Один день диверсанта - страница 8
Гозберг постоянно стрелял сигареты у «товарищей», зная, что обязательно отдаст долги после посещения магазина. А чтобы не было лишних вопросов, откуда у него есть деньги на счету, оперативной легендой служила квартира на Украине. Он сдаёт её в аренду, один раз в квартал ему перечисляют за неё деньги, плюс заработная плата, на это он и живёт в исправительном центре.
Гозберг заприметил Андрея Дмитриевича, курящего самокрутку, от которой распространялся вишнёвый аромат. Андрей Дмитриевич, по меркам исправительного центра, очень богатый исправленец. Он ходит на работу, но не работает, он так проводит время, чтобы веселее было сидеть. У него много своих шестёрок, которые ему прислуживают и заглядывают в рот, они же и доедают за ним, убирают, стирают, гладят, уносят и приносят. Кстати, эти же шестёрки, за одну самокрутку, набивают ему сигареты в машинке для самокруток, причём один к пятидесяти.
Гозберг, как бы невзначай, подошёл к Андрею Дмитриевичу и начал говорить о погоде. Сходу просить самокрутку не стал, чтобы не падать в цене, но краем глаза косился, плавно переходя от погоды к медсанчасти, от медсанчасти к магазину, в который не успел зайти. Андрей Дмитриевич равнодушно слушал этот рассказ и задумчиво кивал, так как Гозберг, в его понимании, был такой же шестёркой, как и все остальные.

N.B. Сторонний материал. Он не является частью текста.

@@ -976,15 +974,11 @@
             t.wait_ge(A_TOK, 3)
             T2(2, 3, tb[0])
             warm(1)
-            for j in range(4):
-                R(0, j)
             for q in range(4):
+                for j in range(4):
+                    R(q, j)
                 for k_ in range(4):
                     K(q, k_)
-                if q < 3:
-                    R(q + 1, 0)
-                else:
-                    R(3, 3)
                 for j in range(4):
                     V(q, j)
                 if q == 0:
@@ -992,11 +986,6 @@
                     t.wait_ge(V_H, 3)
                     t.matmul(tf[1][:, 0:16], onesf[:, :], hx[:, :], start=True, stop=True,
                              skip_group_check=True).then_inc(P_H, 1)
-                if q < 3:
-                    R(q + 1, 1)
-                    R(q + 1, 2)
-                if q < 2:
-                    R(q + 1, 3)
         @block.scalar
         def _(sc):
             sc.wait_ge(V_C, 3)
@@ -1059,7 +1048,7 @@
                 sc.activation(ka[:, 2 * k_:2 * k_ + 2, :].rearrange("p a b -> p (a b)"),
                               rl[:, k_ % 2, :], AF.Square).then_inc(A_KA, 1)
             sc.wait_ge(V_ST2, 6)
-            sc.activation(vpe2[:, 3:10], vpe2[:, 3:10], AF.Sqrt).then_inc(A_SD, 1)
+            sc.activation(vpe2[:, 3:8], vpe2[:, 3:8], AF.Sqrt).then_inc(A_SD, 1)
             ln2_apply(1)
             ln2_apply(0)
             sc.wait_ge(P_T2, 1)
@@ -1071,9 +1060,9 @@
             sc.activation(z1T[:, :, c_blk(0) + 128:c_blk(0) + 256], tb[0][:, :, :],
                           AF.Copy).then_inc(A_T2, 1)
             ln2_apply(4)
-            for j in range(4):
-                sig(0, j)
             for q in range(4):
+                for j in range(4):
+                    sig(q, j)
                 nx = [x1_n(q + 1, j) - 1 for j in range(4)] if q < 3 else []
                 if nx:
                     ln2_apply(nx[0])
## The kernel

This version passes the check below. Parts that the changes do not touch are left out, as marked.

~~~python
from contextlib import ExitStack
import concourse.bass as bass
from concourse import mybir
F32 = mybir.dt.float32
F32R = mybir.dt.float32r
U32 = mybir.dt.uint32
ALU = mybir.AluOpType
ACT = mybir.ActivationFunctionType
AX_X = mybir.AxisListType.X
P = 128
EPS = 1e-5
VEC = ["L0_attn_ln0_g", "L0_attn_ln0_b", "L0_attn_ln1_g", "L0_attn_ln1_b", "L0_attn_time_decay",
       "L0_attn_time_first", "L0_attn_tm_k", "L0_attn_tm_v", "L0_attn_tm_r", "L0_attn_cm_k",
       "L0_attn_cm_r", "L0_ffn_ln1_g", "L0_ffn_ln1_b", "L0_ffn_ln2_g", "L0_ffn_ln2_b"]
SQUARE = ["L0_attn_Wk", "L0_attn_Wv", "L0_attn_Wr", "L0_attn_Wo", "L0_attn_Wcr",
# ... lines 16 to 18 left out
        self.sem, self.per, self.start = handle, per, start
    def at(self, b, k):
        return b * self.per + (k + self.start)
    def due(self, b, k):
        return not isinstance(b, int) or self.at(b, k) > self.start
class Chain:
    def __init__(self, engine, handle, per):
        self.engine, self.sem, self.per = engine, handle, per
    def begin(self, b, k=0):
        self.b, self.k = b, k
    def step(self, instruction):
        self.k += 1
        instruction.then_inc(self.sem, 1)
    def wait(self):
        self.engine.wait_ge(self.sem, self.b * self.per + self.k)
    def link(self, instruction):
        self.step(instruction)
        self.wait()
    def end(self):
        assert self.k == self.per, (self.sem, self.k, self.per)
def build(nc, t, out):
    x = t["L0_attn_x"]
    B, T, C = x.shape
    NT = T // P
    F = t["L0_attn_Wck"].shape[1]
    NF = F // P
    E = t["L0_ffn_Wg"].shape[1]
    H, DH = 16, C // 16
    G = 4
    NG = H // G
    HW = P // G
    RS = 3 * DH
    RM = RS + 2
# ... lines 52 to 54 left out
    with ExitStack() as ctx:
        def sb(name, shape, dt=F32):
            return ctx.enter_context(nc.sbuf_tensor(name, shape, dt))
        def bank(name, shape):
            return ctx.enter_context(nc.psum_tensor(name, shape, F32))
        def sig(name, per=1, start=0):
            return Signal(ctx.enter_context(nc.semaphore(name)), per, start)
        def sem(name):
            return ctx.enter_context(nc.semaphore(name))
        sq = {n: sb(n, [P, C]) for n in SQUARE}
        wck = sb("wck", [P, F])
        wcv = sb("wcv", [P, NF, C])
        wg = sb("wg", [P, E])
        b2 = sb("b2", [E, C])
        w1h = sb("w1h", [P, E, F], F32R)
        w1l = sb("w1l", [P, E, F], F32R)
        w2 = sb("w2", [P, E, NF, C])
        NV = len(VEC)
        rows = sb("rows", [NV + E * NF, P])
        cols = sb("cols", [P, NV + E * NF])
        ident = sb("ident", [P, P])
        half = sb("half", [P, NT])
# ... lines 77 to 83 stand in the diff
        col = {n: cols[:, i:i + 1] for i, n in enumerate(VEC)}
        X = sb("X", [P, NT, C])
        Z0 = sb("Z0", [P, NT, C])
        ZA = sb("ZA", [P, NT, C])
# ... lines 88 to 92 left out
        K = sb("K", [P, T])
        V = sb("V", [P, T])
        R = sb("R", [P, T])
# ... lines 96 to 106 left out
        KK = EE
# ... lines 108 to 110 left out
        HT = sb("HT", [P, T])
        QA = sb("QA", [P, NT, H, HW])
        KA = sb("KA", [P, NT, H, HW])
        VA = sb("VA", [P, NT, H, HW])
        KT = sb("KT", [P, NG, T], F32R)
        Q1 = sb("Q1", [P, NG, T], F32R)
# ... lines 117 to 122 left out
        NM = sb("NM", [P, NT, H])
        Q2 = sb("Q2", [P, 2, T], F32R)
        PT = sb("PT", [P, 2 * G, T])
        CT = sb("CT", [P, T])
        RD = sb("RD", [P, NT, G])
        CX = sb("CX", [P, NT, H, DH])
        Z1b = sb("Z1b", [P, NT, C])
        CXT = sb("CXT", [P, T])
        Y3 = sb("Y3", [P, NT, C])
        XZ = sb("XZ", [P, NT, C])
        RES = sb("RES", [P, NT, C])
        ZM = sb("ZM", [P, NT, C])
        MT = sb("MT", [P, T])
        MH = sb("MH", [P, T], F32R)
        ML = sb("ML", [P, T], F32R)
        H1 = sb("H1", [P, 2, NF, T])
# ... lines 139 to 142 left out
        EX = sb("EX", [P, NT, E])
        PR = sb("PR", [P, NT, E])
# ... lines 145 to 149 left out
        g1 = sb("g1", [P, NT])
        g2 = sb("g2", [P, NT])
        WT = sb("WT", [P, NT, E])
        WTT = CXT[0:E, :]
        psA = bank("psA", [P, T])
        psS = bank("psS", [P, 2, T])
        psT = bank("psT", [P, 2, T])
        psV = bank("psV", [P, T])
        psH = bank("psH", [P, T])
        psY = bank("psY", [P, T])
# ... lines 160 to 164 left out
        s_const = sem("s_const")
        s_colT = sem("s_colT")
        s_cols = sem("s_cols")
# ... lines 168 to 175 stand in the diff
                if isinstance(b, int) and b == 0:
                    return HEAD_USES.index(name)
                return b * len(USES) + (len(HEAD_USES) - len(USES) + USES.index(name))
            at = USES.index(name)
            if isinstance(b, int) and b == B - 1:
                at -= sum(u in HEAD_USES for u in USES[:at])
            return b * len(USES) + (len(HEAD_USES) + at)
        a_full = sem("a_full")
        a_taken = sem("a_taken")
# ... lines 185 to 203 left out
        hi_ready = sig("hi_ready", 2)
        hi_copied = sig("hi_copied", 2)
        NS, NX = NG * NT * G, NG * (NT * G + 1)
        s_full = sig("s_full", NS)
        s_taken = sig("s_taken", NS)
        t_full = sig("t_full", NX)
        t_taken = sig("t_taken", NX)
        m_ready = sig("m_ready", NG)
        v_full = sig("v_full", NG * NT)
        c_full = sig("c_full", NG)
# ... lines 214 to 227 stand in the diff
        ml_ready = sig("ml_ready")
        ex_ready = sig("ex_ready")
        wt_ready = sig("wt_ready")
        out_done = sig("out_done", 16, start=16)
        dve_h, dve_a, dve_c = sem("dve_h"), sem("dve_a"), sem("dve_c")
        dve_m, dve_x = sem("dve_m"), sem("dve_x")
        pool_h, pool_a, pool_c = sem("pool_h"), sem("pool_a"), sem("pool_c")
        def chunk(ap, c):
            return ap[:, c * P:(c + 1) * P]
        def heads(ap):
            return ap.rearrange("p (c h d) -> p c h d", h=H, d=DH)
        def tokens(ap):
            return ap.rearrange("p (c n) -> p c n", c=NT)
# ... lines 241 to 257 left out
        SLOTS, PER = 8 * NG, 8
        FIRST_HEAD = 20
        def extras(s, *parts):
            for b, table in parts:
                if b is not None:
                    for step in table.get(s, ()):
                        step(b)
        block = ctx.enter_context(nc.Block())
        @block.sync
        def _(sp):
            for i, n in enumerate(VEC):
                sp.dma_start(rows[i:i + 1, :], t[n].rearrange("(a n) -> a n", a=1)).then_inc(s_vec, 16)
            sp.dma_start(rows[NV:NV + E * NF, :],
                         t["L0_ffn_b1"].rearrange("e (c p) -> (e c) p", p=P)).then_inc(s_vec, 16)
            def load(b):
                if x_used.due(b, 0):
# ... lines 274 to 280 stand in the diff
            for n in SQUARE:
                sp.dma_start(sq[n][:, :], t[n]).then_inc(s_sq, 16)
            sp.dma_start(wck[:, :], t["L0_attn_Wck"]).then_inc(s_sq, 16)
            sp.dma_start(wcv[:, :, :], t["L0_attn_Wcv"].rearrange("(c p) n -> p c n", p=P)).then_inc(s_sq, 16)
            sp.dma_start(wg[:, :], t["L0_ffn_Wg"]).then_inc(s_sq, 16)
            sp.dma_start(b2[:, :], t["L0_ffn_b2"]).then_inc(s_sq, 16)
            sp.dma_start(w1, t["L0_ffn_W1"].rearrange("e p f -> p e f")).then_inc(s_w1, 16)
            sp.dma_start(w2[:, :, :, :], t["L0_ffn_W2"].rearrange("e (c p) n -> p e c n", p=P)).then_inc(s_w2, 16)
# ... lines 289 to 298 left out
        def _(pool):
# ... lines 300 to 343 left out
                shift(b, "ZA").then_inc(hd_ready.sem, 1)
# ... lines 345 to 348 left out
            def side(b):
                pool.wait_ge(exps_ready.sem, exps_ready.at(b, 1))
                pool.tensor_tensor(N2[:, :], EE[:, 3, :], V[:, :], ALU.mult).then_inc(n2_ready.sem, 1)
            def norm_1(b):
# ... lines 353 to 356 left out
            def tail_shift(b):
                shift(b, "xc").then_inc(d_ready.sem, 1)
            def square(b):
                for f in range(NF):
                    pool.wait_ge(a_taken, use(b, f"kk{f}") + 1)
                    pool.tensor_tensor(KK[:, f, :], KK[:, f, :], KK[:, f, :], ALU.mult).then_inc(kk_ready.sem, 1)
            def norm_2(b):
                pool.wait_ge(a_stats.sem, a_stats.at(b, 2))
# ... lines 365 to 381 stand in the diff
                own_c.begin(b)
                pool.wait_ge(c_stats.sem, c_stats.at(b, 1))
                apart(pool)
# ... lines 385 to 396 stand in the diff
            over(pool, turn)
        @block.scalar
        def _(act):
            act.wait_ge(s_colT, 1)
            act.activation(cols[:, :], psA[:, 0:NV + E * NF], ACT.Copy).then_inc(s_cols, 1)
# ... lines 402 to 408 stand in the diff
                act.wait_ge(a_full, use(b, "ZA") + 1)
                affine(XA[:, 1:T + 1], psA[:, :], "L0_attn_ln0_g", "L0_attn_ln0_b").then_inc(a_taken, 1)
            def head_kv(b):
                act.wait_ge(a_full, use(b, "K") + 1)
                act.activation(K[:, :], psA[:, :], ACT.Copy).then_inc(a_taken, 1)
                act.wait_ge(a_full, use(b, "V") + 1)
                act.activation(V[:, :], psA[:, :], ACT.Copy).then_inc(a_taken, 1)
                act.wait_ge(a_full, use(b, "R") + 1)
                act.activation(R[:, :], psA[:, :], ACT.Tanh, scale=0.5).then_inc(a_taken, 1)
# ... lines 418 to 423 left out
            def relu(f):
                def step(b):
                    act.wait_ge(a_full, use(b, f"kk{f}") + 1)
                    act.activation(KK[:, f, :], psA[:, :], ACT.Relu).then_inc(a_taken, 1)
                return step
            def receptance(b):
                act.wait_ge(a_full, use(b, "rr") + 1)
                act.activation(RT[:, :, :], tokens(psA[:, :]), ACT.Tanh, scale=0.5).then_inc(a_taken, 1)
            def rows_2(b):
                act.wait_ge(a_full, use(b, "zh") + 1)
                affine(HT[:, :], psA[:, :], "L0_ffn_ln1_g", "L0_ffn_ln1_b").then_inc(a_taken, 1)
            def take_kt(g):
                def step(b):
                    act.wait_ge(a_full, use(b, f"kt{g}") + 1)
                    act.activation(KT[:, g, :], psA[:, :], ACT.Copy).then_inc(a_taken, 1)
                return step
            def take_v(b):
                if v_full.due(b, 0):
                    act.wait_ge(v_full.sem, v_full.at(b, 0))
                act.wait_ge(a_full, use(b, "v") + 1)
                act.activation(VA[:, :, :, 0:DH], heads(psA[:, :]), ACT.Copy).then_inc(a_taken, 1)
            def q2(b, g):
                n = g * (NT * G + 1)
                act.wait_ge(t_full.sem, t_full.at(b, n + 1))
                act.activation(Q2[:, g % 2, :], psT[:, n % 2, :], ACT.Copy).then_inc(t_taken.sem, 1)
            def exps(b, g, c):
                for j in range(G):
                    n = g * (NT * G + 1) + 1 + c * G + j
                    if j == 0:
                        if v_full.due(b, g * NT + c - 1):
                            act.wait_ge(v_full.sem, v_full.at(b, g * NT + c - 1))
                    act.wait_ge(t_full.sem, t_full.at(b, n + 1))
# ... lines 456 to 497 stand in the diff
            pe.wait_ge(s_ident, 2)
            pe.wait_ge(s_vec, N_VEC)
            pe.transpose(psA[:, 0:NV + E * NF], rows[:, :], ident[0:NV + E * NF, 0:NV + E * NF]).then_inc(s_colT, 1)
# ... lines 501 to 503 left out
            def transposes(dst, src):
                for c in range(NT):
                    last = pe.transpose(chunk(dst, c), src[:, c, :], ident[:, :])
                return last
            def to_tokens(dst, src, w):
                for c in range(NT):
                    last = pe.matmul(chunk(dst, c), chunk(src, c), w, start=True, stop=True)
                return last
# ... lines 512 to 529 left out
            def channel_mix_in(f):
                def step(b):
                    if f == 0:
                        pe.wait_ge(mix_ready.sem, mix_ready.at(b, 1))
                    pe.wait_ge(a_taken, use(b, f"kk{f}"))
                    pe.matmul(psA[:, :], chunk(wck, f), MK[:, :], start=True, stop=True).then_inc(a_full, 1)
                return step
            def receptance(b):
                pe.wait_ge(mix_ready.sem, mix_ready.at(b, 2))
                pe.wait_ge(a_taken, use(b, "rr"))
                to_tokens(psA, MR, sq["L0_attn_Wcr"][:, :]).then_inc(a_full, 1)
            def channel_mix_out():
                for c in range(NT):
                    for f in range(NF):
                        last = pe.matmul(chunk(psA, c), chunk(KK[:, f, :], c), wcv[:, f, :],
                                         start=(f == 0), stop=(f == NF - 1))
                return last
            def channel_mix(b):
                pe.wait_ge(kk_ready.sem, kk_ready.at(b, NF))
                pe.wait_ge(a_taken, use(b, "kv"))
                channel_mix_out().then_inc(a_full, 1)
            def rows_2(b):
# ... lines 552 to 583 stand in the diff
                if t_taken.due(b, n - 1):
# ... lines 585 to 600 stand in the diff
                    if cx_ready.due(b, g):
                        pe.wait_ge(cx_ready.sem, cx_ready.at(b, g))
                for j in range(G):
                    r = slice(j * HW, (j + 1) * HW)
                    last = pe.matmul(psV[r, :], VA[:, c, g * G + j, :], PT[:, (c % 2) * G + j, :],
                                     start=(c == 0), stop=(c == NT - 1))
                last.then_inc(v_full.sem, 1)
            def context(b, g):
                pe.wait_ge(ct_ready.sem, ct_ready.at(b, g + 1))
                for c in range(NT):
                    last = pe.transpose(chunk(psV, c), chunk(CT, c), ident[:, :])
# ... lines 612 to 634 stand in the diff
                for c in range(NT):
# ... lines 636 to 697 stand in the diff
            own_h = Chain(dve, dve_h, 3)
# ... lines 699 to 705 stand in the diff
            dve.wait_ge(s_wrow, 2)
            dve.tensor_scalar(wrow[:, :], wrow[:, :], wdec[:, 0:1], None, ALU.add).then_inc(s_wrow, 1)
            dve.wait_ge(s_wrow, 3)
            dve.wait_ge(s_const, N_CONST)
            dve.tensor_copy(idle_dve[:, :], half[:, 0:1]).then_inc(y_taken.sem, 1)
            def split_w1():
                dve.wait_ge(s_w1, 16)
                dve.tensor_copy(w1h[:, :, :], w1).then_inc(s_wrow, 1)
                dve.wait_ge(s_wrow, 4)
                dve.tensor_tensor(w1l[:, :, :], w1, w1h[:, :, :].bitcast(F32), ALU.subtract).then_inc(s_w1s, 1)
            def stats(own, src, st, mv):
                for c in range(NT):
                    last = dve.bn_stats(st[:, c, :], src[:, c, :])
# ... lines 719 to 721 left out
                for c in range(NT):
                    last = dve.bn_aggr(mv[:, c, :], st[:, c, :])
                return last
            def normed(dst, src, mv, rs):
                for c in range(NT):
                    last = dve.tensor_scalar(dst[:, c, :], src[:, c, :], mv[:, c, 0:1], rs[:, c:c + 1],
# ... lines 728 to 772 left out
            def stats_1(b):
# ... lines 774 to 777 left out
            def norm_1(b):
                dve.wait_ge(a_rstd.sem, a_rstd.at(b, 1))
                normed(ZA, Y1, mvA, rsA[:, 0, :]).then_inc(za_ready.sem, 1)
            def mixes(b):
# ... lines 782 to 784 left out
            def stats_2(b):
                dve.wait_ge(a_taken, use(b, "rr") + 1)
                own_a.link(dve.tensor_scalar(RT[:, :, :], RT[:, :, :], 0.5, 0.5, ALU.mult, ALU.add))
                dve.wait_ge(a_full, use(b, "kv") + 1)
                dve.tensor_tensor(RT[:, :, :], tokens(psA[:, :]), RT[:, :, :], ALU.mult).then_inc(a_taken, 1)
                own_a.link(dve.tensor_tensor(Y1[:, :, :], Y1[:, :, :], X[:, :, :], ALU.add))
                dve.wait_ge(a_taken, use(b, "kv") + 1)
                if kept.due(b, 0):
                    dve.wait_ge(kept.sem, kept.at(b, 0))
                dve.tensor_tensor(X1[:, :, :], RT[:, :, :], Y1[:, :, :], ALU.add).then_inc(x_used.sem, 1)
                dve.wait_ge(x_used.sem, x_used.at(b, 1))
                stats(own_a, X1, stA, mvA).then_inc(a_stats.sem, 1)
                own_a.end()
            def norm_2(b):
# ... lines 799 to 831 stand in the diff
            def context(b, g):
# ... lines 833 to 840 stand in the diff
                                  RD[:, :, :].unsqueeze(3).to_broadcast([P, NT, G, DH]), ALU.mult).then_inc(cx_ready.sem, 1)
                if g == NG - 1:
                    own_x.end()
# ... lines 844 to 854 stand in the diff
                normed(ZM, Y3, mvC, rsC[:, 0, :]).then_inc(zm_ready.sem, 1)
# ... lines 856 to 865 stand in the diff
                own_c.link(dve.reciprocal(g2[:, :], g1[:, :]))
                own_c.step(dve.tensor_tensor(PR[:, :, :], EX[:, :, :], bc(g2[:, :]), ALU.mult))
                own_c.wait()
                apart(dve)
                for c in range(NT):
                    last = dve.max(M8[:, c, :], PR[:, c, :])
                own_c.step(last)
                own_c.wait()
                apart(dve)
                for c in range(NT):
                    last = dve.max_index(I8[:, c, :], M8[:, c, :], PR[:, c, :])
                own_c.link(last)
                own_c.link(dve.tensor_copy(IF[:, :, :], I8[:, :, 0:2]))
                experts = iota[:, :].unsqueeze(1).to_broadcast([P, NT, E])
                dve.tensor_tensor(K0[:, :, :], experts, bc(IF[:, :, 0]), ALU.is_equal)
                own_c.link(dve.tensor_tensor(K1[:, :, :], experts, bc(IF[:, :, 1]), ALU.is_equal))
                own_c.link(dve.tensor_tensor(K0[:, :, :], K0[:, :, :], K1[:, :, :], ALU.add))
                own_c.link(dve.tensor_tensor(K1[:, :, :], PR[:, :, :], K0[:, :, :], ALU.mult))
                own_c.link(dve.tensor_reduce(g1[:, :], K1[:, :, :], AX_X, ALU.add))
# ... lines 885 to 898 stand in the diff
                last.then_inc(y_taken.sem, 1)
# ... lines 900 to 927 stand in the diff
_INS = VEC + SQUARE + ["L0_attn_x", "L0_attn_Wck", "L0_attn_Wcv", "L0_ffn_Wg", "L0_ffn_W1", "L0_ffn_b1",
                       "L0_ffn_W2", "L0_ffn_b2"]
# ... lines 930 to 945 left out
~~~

А самокрутка всё тлела и тлела, Андрей Дмитриевич затягивался редко, больше для аромата, а не от тяги курить, да и при его деньгах, ему это ничего не стоило. И тут, этот урод Черноволин подходит и сразу к Андрею Дмитриевичу, ни здрасьте, ни до свидания, а сразу в лоб, конкурент хренов.
– Андрей Дмитриевич, отец родной, дай докурить.
– Держи. – сказал Андрей Дмитриевич и с барского плеча отдал половину самокрутки Черноволину.
– Благодарю, батя. – сказал Черноволин и сладостно затянулся.
Гозберг даже не заметил, как сам начал заглядывать в рот Черноволину. Его передёрнуло от злости, так как он столько времени был в ожидании этой самокрутки. Скорее даже не в ожидании, а в напряжении, так как очень сильно хотел курить, но ждал, когда Андрей Дмитриевич сам ему предложит.
– Что Солохон Абрамович, подрезал тебя на повороте Черноволин? – спросил Андрей Дмитриевич.
– Вас Андрей Дмитриевич не проведёшь, глаз у Вас, как алмаз, хорошо намётан.
– Ладно, держи сигарету, а то стоишь тут, как попрошайка глухонемая, в рот заглядываешь.
Андрей Дмитриевич достал из портсигара тугую самокрутку и небрежно дал её Гозбергу. Андрею Дмитриевичу не жалко было самокрутки, он терпеть не мог, когда попрошайки жмутся с ноги на ногу, глядят жалобными и тоскливыми глазами, но вслух ничего не просят. Для Андрея Дмитриевича этот жест был скорее милостынею, чем угощением ради уважения.
Гозберг даже от радости встрепенулся и полу кланяясь, со словами благодарности, аккуратно, чтобы не уронить, взял самокрутку с вишнёвым вкусом. Гозберг, конечно, не брезговал докуривать и слюнявые окурки Андрея Дмитриевича, но сейчас ему неожиданно повезло, и он даже простил Черноволина. Он подкурил самокрутку и жадно затянулся, вишнёвый дым разошёлся по всему телу и у Гозберга закружилась голова. Он так сильно хотел курить после очень плотного завтрака, и его мечта сбылась.
Пока Гозберг курил, по бригадам, от КПП до 58-й, дошёл слух, что обыскивают по полной программе, некоторых даже до трусов раздевают. Гозберг этому удивлён не был, но часть исправленцев, особенно духовитых таскать запреты, медленно, старясь не заметно, начала подходить к сугробам и скидывать запрещённые предметы.